Aurélia Lassaque

Aurélia Lassaque
es una poeta francesa y occitana. Como poeta cosmopolita, ha viajado por todo el mundo, desde Europa hasta la India, pasando por América del Norte y del Sur, Escandinavia, Indonesia y China, para ofrecer lecturas y actuaciones que combinan la poesía con la música, la canción, el vídeo y la danza. Sus conjutos “Pour que chantent les salamandres“ y “En quête d'un visage“, publicadas por Editions Bruno Doucey, han sido traducidas a varios idiomas. Desde 2019, colabora como guionista de cine con el director Giuseppe Schillaci. Por último, Aurélia Lassaque es una de las ganadoras en 2019 de la Beca de Creación Literaria Occitanie Livre et Lecture para la escritura de su primera novela.

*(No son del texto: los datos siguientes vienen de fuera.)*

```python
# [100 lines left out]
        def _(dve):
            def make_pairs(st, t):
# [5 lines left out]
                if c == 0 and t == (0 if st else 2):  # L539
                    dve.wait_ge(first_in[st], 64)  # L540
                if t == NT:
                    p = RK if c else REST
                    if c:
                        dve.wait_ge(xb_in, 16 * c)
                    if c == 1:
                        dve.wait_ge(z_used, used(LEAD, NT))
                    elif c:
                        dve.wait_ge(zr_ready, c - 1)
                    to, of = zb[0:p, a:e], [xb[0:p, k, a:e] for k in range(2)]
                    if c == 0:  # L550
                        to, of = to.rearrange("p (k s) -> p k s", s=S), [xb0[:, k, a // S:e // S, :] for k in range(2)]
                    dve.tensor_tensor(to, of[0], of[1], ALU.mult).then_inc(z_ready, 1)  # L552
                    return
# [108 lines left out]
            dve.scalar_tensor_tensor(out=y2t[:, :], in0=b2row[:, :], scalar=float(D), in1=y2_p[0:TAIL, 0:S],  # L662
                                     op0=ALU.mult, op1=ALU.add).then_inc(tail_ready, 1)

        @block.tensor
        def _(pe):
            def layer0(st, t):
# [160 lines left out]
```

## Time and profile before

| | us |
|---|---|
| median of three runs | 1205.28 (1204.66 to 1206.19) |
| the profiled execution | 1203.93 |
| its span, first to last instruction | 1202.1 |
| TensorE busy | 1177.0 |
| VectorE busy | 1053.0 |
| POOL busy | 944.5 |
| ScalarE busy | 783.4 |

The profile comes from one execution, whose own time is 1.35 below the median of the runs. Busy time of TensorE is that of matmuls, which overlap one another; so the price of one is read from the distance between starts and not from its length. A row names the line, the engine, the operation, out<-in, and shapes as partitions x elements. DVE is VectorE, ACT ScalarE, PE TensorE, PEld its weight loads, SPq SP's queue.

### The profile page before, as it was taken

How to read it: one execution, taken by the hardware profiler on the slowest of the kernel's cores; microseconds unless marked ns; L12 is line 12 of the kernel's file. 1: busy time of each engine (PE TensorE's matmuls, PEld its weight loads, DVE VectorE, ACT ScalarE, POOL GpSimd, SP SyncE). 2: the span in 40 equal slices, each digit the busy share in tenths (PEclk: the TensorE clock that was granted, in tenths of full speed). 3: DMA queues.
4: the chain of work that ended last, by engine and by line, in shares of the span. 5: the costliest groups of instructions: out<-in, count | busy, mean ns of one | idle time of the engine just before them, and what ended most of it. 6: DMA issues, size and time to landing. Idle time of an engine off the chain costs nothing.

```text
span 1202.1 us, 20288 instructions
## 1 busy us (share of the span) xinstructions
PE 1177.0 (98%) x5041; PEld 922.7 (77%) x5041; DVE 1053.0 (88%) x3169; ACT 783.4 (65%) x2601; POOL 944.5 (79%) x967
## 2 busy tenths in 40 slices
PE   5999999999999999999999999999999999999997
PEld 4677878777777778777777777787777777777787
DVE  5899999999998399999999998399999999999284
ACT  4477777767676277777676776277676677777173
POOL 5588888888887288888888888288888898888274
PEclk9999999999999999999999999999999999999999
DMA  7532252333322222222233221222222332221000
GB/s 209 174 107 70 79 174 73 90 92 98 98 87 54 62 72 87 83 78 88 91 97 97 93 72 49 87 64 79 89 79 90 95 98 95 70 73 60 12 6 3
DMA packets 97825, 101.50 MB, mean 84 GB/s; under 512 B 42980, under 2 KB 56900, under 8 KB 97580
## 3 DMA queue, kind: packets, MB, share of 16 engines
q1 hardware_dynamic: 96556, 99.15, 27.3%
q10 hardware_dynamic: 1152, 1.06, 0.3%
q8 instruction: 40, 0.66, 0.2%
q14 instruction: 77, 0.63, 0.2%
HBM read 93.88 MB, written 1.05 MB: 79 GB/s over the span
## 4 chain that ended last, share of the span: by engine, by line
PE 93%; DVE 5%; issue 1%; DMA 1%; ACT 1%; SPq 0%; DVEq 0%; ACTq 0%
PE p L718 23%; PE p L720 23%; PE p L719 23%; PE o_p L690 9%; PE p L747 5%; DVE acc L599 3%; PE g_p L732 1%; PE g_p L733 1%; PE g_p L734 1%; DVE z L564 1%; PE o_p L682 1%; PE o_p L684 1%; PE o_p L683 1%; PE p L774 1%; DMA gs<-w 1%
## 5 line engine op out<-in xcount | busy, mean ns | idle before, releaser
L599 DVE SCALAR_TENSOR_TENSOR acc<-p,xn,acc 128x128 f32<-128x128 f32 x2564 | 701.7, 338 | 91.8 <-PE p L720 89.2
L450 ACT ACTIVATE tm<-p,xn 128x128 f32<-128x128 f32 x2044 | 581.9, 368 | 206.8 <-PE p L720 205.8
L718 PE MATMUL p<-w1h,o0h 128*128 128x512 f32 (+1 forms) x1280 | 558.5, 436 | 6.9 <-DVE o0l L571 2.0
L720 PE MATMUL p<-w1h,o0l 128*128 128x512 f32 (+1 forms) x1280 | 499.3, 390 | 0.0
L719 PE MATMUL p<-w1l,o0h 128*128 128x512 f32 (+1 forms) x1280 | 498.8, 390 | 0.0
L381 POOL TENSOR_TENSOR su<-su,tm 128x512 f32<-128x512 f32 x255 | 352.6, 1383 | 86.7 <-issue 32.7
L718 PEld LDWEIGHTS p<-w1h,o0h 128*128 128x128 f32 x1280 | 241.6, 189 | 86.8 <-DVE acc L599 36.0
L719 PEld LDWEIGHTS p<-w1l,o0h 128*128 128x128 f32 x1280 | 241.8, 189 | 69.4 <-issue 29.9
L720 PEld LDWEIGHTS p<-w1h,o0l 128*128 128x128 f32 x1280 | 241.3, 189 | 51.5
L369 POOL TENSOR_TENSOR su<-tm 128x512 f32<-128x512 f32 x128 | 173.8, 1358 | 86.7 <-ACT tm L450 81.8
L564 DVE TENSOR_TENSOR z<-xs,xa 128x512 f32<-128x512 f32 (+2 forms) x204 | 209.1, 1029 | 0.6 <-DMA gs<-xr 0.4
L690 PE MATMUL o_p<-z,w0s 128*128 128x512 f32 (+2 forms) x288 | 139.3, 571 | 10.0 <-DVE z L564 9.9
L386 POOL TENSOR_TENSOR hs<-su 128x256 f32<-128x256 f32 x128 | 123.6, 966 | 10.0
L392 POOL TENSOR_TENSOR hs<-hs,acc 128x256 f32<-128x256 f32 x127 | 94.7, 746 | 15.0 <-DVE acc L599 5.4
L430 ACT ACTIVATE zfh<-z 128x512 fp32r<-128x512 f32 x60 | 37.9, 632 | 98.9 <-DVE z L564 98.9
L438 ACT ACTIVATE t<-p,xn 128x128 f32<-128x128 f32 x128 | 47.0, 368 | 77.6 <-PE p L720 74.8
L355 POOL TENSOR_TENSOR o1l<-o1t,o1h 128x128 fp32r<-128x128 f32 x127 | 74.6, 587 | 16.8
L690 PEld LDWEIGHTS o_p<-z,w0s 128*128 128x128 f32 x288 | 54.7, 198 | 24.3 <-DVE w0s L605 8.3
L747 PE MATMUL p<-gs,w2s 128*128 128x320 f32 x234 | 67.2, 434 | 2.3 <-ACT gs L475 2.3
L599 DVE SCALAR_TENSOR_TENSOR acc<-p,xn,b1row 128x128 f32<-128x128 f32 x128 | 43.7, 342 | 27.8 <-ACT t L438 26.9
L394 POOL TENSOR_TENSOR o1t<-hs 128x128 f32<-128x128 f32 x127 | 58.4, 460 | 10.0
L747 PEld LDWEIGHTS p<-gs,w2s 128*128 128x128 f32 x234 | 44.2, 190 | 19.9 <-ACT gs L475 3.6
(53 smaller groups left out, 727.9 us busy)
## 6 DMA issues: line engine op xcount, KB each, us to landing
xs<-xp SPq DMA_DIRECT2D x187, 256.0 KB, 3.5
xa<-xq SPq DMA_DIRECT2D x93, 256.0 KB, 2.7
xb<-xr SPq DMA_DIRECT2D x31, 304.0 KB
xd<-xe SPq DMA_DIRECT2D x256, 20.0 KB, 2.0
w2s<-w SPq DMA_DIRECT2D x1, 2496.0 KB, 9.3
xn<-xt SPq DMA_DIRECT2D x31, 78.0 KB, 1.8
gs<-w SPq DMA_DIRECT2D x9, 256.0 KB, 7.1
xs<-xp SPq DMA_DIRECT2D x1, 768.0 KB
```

Han parecido, entre otros: “Solstice and Other poems“, Francis Boutle Publishers, Londres, 2012; “De zang van de salamanders“, Azulpress, Maastricht, 2014. ; “שירת הסלמנדרה“, Editorial Keshev, Tel Aviv, 2014; “For å la salamanderen synge“, Forlaget Oktober, Oslo, 2015; “Per que cantin les salamandres“, LaBreu Edicions, Barcelona, 2017; “De Memoria Profana“, Editoral Libros del Pez Espiral, Santiago, 2019; “Auf dass die Salamander singen“, Verlag Hans Schiler, Berlín, 2020.






 


Barcelona zona franca


Ayer, un amigo mío dramaturgo, hijo de un gran compositor, me hablaba de la tesis que acaba de terminar sobre el bisabuelo de su mujer, que fue el primero de los románticos. Hoy, otra amiga me habla de su padre abogado y escultor mientras desliza su mano, con un gesto casi despectivo, sobre la línea que separa los azules del cielo y del mar. Lo que me deja creer, de un modo misterioso, que su padre, también dio forma a ese horizonte. ¿Por qué todos los catalanes tienen un tío o una abuela pintor o poeta?

Fuimos a la entrada de un hotel de lujo. Un gran edificio en forma de barco. No nos atrevimos a entrar. Permanecimos en el umbral, entrecerramos los ojos, nos jugamos las cervicales para vislumbrar su cima destripando las nubes. Sus miles de cristales reflejaban con obstinación el mar. Había olvidado cómo huele el yodo, me quité la mascarilla, prefiero morir a orillas del mar. En el horizonte, decenas de velas resplandecientes avanzaban hacia el oeste. Ella me habló de un hombre con un nombre vasco. Yo pensé en el único rinoceronte blanco que he visto en mi vida. Fue a unos cientos de metros de allí, unos meses antes. Un cartel indicaba que estaba viejo y enfermo. Tenía un nombre de circo. Mi amiga seguía pensando en el vasco. Yo estaba en algún lugar del desierto liberando a cientos de animales salvajes.

Aquella mañana me había dicho: «Tú eres un poco bruja». Yo no lo negué. Cuando llegamos a la playa, ella se quedó plantada delante de un hombre de melena gris que plegaba una vela y cuyo neopreno brillaba por la sal y el agua. Ella susurró algo. Y se acercó a él. Volvió a susurrar algo y luego fue subiendo la voz hasta que el hombre dio un respingo. Era su vasco, veinte años después. Yo doy un paso atrás, mostrándome como siempre incrédula ante un nuevo sortilegio.